W lutym najlepiej spośród wszystkich walut śledzonych przez Bloomberga spisywało się paragwajskie guarani, wynika z rankingu agencji. Na rynku spot południowoamerykańska waluta zyskała wobec dolara 5,9 proc., sięgając najwyższego poziomu od półtora roku.
W Paragwaju dolar równie tani nie był od jesieni 2011 r. Za zielonego płaci się już tylko niespełna 4 guarani. Źródło: Finance.yahoo.com.
Za sprawą umocnienia dolara niewiele spośród ważniejszych walut mogło rozwinąć skrzydła. Pierwszą piątkę rankingu dopełniają środki płatnicze Seszeli, Somalii, Mauretanii i Wysp Salomona. Listę najsłabszych walut w dużej części wypełniły waluty europejskie, co odzwierciedlało pogarszające się ostatnio postrzeganie Starego Kontynentu przez inwestorów. Ponad 4 proc. straciły forint węgierski, korona norweska oraz funt brytyjski. Nieco mniejsze straty dotknęły korony czeską i duńską (po -3,3 proc.) oraz euro (-3,4 proc.). Tylko niewiele lepiej radził sobie złoty, który stracił wobec dolara 2,5 proc.
Zupełnie fatalnie radziły sobie metale szlachetne. Srebro potaniało o 8,1 proc., a platyna o 4,8 proc. Złoto, którego spadkowa passa jest już najdłuższa od 1996 r., straciło 4,4 proc. Relatywnie najlepiej spisał się pallad, który potaniał zaledwie o 0,4 proc., w czym pomogły sprzyjające prognozy.
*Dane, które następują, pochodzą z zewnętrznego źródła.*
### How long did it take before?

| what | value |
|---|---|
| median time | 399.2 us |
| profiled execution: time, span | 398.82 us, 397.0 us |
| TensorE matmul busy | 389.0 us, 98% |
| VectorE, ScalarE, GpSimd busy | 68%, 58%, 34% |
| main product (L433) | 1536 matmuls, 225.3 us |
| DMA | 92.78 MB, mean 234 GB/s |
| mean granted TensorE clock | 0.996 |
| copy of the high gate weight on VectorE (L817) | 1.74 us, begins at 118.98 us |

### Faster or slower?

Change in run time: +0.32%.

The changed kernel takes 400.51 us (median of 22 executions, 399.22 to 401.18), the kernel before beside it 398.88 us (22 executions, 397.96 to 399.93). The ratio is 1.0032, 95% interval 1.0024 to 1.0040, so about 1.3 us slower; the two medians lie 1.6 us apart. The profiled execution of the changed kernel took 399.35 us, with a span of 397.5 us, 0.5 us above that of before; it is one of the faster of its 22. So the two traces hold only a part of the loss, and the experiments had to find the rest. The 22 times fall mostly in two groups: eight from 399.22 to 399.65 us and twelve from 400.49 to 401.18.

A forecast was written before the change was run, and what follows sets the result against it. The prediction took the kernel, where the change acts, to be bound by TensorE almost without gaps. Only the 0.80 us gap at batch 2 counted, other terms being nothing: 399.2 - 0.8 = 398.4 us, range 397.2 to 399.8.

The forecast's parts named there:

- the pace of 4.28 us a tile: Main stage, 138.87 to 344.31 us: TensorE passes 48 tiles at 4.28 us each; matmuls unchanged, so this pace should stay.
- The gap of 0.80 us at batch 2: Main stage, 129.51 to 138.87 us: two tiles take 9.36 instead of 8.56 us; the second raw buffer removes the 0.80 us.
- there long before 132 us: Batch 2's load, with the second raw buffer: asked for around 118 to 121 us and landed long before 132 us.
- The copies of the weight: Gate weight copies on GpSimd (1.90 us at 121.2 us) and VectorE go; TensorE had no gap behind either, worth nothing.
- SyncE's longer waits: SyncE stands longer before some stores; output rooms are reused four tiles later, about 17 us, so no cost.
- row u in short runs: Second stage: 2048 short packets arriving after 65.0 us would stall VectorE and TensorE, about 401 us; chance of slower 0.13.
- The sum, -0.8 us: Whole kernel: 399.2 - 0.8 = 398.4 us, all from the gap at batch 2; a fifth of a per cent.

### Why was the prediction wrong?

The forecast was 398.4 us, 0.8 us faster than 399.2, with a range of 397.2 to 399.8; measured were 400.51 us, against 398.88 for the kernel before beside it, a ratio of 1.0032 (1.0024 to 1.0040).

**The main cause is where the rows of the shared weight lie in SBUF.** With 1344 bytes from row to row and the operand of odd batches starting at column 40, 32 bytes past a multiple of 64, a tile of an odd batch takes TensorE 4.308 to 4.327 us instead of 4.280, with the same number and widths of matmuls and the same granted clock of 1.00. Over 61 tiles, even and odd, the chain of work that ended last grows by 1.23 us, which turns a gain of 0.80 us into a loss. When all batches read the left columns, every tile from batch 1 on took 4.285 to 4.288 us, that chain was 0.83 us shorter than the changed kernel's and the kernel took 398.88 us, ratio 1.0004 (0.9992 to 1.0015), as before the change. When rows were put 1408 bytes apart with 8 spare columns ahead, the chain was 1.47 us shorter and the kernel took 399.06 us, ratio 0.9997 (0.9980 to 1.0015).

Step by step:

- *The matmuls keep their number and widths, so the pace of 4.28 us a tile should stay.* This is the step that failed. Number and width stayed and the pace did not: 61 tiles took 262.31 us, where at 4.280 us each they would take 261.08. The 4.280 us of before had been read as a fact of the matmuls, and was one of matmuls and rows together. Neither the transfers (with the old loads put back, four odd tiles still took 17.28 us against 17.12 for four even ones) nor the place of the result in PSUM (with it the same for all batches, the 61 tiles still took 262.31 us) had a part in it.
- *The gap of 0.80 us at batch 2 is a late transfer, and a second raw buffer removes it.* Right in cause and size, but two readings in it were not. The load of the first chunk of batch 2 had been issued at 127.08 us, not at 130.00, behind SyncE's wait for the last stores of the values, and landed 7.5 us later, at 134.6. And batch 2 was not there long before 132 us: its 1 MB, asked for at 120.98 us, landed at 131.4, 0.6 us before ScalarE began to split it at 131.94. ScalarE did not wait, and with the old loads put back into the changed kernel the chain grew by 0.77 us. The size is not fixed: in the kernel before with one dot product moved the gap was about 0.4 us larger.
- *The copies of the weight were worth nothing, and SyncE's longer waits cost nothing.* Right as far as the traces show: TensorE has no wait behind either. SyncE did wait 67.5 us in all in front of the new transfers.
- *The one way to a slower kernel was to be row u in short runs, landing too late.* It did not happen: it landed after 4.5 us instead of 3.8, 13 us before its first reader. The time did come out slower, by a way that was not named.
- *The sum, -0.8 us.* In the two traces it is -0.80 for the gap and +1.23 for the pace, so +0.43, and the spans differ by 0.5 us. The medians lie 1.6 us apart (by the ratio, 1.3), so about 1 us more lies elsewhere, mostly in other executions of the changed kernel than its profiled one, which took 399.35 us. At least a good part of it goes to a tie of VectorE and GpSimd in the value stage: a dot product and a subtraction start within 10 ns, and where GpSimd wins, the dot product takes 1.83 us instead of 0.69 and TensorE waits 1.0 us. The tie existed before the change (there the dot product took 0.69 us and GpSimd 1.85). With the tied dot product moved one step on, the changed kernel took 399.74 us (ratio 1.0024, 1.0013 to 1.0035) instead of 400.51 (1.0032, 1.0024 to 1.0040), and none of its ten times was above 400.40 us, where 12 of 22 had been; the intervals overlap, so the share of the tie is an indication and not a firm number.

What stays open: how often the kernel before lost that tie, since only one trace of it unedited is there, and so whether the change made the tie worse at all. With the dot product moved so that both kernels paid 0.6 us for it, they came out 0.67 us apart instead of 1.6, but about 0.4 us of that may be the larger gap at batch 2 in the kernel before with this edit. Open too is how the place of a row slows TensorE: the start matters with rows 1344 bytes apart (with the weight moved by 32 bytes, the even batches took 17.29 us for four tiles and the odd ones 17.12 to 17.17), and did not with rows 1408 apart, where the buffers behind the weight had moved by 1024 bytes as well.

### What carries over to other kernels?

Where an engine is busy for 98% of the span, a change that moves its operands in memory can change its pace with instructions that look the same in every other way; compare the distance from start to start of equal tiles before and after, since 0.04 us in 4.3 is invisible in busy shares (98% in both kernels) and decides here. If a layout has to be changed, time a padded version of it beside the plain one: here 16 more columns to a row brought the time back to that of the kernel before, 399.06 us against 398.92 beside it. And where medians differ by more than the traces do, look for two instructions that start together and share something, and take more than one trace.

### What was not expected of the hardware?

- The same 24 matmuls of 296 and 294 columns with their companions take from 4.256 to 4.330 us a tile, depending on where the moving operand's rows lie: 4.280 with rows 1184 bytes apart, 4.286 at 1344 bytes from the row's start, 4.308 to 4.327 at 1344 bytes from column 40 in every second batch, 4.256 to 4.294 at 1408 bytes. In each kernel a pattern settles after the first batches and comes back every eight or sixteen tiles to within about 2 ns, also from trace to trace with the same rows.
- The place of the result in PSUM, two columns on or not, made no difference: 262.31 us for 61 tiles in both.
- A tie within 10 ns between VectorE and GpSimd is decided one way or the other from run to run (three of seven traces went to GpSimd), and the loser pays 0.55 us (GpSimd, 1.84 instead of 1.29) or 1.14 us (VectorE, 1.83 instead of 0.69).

W lutym największe zyski przyniosło paragwajskie guarani, najwięcej stracić można było na zdewaluowanym boliwarze. Źródło: Bloomberg.
Największe straty poniósł jednak wenezuelski boliwar (-32 proc.). Władze poinformowały, że oficjalny kurs wymiany zmieni się z 4,30 do 6,30 boliwara za dolara. Oznacza to, że ktoś, komu na początku lutego udałoby się pożyczyć boliwary, by po urzędowym kursie wymienić je na pochodzące z leżącego na tym samym kontynencie Paragwaju guarani, zarobiłby w 28 dni 55 proc. No chyba że wcześniej trafiłby za kraty. Wszystko dlatego, że spekulacja walutami jest w Wenezueli nielegalna.